Prompt —
All of the listing should be transcribed exactly.

Dataset records —
──────
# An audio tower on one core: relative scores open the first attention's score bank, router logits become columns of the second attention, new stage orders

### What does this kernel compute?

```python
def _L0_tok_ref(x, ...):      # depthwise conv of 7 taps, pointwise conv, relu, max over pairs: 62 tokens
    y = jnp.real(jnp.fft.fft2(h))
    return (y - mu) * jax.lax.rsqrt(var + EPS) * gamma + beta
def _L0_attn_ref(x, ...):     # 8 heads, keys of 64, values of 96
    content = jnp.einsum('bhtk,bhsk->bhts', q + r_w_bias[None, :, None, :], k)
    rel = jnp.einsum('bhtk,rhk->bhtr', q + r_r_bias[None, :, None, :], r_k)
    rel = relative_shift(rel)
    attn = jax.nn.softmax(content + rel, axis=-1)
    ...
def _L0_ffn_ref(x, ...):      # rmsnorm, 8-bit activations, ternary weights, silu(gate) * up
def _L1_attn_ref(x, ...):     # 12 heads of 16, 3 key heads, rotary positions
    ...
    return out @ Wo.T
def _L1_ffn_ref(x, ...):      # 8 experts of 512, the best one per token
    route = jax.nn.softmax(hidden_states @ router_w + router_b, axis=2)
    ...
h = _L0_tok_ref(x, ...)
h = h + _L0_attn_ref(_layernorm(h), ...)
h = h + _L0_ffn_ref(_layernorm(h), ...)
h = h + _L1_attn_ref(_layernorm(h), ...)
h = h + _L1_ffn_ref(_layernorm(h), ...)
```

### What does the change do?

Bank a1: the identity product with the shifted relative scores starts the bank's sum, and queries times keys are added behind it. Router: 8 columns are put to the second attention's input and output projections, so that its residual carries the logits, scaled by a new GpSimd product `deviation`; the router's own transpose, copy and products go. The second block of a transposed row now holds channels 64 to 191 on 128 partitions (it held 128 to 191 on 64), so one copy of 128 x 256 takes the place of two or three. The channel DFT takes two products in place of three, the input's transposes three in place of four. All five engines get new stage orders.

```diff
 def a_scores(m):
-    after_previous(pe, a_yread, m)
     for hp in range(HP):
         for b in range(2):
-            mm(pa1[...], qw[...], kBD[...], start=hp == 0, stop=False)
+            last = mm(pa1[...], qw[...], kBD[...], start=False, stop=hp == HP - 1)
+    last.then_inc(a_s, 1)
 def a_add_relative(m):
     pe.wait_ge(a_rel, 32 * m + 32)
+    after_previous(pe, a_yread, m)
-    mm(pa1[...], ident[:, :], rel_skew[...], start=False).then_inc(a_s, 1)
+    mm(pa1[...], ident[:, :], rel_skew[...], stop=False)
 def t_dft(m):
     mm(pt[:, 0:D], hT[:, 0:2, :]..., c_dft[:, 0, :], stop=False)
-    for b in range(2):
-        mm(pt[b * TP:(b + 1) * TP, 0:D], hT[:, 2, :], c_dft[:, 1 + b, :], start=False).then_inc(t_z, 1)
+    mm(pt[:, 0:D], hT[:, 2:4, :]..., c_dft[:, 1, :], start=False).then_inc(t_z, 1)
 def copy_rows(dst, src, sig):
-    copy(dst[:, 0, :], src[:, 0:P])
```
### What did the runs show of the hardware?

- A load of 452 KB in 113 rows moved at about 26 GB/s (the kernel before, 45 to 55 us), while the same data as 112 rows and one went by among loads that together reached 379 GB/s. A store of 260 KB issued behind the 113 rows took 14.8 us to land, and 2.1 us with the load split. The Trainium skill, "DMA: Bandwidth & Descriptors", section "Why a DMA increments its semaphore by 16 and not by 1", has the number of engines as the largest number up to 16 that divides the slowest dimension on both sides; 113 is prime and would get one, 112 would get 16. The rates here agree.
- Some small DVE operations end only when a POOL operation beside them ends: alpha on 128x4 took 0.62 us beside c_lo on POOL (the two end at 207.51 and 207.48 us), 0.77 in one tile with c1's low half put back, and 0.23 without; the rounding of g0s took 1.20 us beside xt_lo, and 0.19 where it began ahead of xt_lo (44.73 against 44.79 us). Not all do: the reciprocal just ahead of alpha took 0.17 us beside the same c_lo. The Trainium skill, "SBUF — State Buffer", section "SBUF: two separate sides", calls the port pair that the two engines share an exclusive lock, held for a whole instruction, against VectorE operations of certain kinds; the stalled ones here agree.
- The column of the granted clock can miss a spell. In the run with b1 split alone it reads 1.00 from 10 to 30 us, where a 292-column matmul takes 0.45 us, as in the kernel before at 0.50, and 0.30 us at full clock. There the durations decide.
──────
Task answer —
# An audio tower on one core: relative scores open the first attention's score bank, router logits become columns of the second attention, new stage orders

### What does this kernel compute?

```python
def _L0_tok_ref(x, ...):      # depthwise conv of 7 taps, pointwise conv, relu, max over pairs: 62 tokens
    y = jnp.real(jnp.fft.fft2(h))
    return (y - mu) * jax.lax.rsqrt(var + EPS) * gamma + beta
def _L0_attn_ref(x, ...):     # 8 heads, keys of 64, values of 96
    content = jnp.einsum('bhtk,bhsk->bhts', q + r_w_bias[None, :, None, :], k)
    rel = jnp.einsum('bhtk,rhk->bhtr', q + r_r_bias[None, :, None, :], r_k)
    rel = relative_shift(rel)
    attn = jax.nn.softmax(content + rel, axis=-1)
    ...
def _L0_ffn_ref(x, ...):      # rmsnorm, 8-bit activations, ternary weights, silu(gate) * up
def _L1_attn_ref(x, ...):     # 12 heads of 16, 3 key heads, rotary positions
    ...
    return out @ Wo.T
def _L1_ffn_ref(x, ...):      # 8 experts of 512, the best one per token
    route = jax.nn.softmax(hidden_states @ router_w + router_b, axis=2)
    ...
h = _L0_tok_ref(x, ...)
h = h + _L0_attn_ref(_layernorm(h), ...)
h = h + _L0_ffn_ref(_layernorm(h), ...)
h = h + _L1_attn_ref(_layernorm(h), ...)
h = h + _L1_ffn_ref(_layernorm(h), ...)
```

### What does the change do?

Bank a1: the identity product with the shifted relative scores starts the bank's sum, and queries times keys are added behind it. Router: 8 columns are put to the second attention's input and output projections, so that its residual carries the logits, scaled by a new GpSimd product `deviation`; the router's own transpose, copy and products go. The second block of a transposed row now holds channels 64 to 191 on 128 partitions (it held 128 to 191 on 64), so one copy of 128 x 256 takes the place of two or three. The channel DFT takes two products in place of three, the input's transposes three in place of four. All five engines get new stage orders.

```diff
 def a_scores(m):
-    after_previous(pe, a_yread, m)
     for hp in range(HP):
         for b in range(2):
-            mm(pa1[...], qw[...], kBD[...], start=hp == 0, stop=False)
+            last = mm(pa1[...], qw[...], kBD[...], start=False, stop=hp == HP - 1)
+    last.then_inc(a_s, 1)
 def a_add_relative(m):
     pe.wait_ge(a_rel, 32 * m + 32)
+    after_previous(pe, a_yread, m)
-    mm(pa1[...], ident[:, :], rel_skew[...], start=False).then_inc(a_s, 1)
+    mm(pa1[...], ident[:, :], rel_skew[...], stop=False)
 def t_dft(m):
     mm(pt[:, 0:D], hT[:, 0:2, :]..., c_dft[:, 0, :], stop=False)
-    for b in range(2):
-        mm(pt[b * TP:(b + 1) * TP, 0:D], hT[:, 2, :], c_dft[:, 1 + b, :], start=False).then_inc(t_z, 1)
+    mm(pt[:, 0:D], hT[:, 2:4, :]..., c_dft[:, 1, :], start=False).then_inc(t_z, 1)
 def copy_rows(dst, src, sig):
-    copy(dst[:, 0, :], src[:, 0:P])
```
### What did the runs show of the hardware?

- A load of 452 KB in 113 rows moved at about 26 GB/s (the kernel before, 45 to 55 us), while the same data as 112 rows and one went by among loads that together reached 379 GB/s. A store of 260 KB issued behind the 113 rows took 14.8 us to land, and 2.1 us with the load split. The Trainium skill, "DMA: Bandwidth & Descriptors", section "Why a DMA increments its semaphore by 16 and not by 1", has the number of engines as the largest number up to 16 that divides the slowest dimension on both sides; 113 is prime and would get one, 112 would get 16. The rates here agree.
- Some small DVE operations end only when a POOL operation beside them ends: alpha on 128x4 took 0.62 us beside c_lo on POOL (the two end at 207.51 and 207.48 us), 0.77 in one tile with c1's low half put back, and 0.23 without; the rounding of g0s took 1.20 us beside xt_lo, and 0.19 where it began ahead of xt_lo (44.73 against 44.79 us). Not all do: the reciprocal just ahead of alpha took 0.17 us beside the same c_lo. The Trainium skill, "SBUF — State Buffer", section "SBUF: two separate sides", calls the port pair that the two engines share an exclusive lock, held for a whole instruction, against VectorE operations of certain kinds; the stalled ones here agree.
- The column of the granted clock can miss a spell. In the run with b1 split alone it reads 1.00 from 10 to 30 us, where a 292-column matmul takes 0.45 us, as in the kernel before at 0.50, and 0.30 us at full clock. There the durations decide.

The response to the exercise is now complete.